• WHAT NEEDS TO BE DONE: Would you transcribe the records word for word, please?

======== AVAILABLE DATA

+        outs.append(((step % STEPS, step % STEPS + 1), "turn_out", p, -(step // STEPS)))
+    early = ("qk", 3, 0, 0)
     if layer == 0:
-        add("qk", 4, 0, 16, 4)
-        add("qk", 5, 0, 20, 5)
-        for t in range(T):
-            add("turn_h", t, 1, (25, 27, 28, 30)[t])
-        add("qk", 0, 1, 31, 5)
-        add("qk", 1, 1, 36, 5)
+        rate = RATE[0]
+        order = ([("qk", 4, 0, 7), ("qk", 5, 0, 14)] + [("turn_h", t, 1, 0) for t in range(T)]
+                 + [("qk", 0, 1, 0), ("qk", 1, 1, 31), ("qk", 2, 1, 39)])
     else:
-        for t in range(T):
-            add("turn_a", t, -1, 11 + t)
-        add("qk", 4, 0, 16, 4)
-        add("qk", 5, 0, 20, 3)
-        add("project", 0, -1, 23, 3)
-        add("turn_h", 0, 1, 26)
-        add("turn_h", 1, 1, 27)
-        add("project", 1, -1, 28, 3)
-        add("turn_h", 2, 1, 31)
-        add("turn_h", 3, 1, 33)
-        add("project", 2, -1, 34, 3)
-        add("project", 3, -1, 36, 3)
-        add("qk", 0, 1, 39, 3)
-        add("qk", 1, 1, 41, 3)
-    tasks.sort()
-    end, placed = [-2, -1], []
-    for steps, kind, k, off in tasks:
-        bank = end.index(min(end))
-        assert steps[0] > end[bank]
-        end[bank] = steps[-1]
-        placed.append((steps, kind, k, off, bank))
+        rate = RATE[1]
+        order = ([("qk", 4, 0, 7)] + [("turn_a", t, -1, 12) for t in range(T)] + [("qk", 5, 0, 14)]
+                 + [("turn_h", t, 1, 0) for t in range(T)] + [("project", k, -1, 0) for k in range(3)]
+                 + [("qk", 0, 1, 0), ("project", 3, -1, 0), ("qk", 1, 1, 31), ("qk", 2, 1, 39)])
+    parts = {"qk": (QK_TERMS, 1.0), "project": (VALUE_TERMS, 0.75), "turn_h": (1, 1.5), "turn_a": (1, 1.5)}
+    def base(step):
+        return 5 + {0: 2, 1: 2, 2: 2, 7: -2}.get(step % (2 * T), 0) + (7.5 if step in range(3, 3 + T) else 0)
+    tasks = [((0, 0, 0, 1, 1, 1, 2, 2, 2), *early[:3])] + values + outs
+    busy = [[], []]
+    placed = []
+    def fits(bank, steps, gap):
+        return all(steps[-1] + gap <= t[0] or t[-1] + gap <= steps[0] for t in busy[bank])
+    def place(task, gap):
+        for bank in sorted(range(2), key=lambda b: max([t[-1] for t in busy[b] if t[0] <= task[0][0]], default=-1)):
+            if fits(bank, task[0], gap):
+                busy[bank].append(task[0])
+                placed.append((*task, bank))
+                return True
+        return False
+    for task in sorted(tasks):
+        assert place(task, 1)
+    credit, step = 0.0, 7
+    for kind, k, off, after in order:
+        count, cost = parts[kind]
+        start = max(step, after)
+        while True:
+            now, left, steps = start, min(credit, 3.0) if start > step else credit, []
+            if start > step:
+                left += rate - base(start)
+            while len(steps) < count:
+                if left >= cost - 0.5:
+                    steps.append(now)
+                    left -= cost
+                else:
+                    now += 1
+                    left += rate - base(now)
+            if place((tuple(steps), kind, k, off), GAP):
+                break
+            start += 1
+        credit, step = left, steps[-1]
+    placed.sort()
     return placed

================

• EXERCISE ANSWER:
+        outs.append(((step % STEPS, step % STEPS + 1), "turn_out", p, -(step // STEPS)))
+    early = ("qk", 3, 0, 0)
     if layer == 0:
-        add("qk", 4, 0, 16, 4)
-        add("qk", 5, 0, 20, 5)
-        for t in range(T):
-            add("turn_h", t, 1, (25, 27, 28, 30)[t])
-        add("qk", 0, 1, 31, 5)
-        add("qk", 1, 1, 36, 5)
+        rate = RATE[0]
+        order = ([("qk", 4, 0, 7), ("qk", 5, 0, 14)] + [("turn_h", t, 1, 0) for t in range(T)]
+                 + [("qk", 0, 1, 0), ("qk", 1, 1, 31), ("qk", 2, 1, 39)])
     else:
-        for t in range(T):
-            add("turn_a", t, -1, 11 + t)
-        add("qk", 4, 0, 16, 4)
-        add("qk", 5, 0, 20, 3)
-        add("project", 0, -1, 23, 3)
-        add("turn_h", 0, 1, 26)
-        add("turn_h", 1, 1, 27)
-        add("project", 1, -1, 28, 3)
-        add("turn_h", 2, 1, 31)
-        add("turn_h", 3, 1, 33)
-        add("project", 2, -1, 34, 3)
-        add("project", 3, -1, 36, 3)
-        add("qk", 0, 1, 39, 3)
-        add("qk", 1, 1, 41, 3)
-    tasks.sort()
-    end, placed = [-2, -1], []
-    for steps, kind, k, off in tasks:
-        bank = end.index(min(end))
-        assert steps[0] > end[bank]
-        end[bank] = steps[-1]
-        placed.append((steps, kind, k, off, bank))
+        rate = RATE[1]
+        order = ([("qk", 4, 0, 7)] + [("turn_a", t, -1, 12) for t in range(T)] + [("qk", 5, 0, 14)]
+                 + [("turn_h", t, 1, 0) for t in range(T)] + [("project", k, -1, 0) for k in range(3)]
+                 + [("qk", 0, 1, 0), ("project", 3, -1, 0), ("qk", 1, 1, 31), ("qk", 2, 1, 39)])
+    parts = {"qk": (QK_TERMS, 1.0), "project": (VALUE_TERMS, 0.75), "turn_h": (1, 1.5), "turn_a": (1, 1.5)}
+    def base(step):
+        return 5 + {0: 2, 1: 2, 2: 2, 7: -2}.get(step % (2 * T), 0) + (7.5 if step in range(3, 3 + T) else 0)
+    tasks = [((0, 0, 0, 1, 1, 1, 2, 2, 2), *early[:3])] + values + outs
+    busy = [[], []]
+    placed = []
+    def fits(bank, steps, gap):
+        return all(steps[-1] + gap <= t[0] or t[-1] + gap <= steps[0] for t in busy[bank])
+    def place(task, gap):
+        for bank in sorted(range(2), key=lambda b: max([t[-1] for t in busy[b] if t[0] <= task[0][0]], default=-1)):
+            if fits(bank, task[0], gap):
+                busy[bank].append(task[0])
+                placed.append((*task, bank))
+                return True
+        return False
+    for task in sorted(tasks):
+        assert place(task, 1)
+    credit, step = 0.0, 7
+    for kind, k, off, after in order:
+        count, cost = parts[kind]
+        start = max(step, after)
+        while True:
+            now, left, steps = start, min(credit, 3.0) if start > step else credit, []
+            if start > step:
+                left += rate - base(start)
+            while len(steps) < count:
+                if left >= cost - 0.5:
+                    steps.append(now)
+                    left -= cost
+                else:
+                    now += 1
+                    left += rate - base(now)
+            if place((tuple(steps), kind, k, off), GAP):
+                break
+            start += 1
+        credit, step = left, steps[-1]
+    placed.sort()
     return placed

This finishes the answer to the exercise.